+++ GIVEN INFORMATION
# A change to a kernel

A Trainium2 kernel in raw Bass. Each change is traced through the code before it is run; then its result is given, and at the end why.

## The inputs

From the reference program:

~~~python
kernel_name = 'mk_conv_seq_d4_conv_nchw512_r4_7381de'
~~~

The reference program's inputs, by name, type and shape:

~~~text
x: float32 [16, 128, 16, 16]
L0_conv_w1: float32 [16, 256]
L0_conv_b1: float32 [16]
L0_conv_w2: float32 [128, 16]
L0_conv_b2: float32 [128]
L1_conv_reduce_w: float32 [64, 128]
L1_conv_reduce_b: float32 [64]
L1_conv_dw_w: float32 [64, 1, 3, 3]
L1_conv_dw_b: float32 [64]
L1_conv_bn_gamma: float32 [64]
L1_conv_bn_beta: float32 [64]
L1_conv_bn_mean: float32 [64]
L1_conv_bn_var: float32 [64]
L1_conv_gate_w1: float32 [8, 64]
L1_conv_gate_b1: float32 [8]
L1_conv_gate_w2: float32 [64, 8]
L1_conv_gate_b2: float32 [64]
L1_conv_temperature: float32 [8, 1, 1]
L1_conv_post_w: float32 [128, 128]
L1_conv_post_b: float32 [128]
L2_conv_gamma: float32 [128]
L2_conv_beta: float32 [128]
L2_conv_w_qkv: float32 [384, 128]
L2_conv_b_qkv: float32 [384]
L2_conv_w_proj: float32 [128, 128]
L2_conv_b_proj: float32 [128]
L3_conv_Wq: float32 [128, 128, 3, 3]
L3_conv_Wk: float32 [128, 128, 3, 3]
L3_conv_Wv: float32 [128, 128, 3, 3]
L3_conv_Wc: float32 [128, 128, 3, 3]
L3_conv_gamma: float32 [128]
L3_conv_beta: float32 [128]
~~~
++++++
◆ **YOUR OBJECTIVE**
Exactly and exclusively, repeat the lines from the line that contains "L1_conv_gate_w2: float32 [64, 8]" through the end of the records, both ends included.

◆ **THE ANSWER**
L1_conv_gate_w2: float32 [64, 8]
L1_conv_gate_b2: float32 [64]
L1_conv_temperature: float32 [8, 1, 1]
L1_conv_post_w: float32 [128, 128]
L1_conv_post_b: float32 [128]
L2_conv_gamma: float32 [128]
L2_conv_beta: float32 [128]
L2_conv_w_qkv: float32 [384, 128]
L2_conv_b_qkv: float32 [384]
L2_conv_w_proj: float32 [128, 128]
L2_conv_b_proj: float32 [128]
L3_conv_Wq: float32 [128, 128, 3, 3]
L3_conv_Wk: float32 [128, 128, 3, 3]
L3_conv_Wv: float32 [128, 128, 3, 3]
L3_conv_Wc: float32 [128, 128, 3, 3]
L3_conv_gamma: float32 [128]
L3_conv_beta: float32 [128]
~~~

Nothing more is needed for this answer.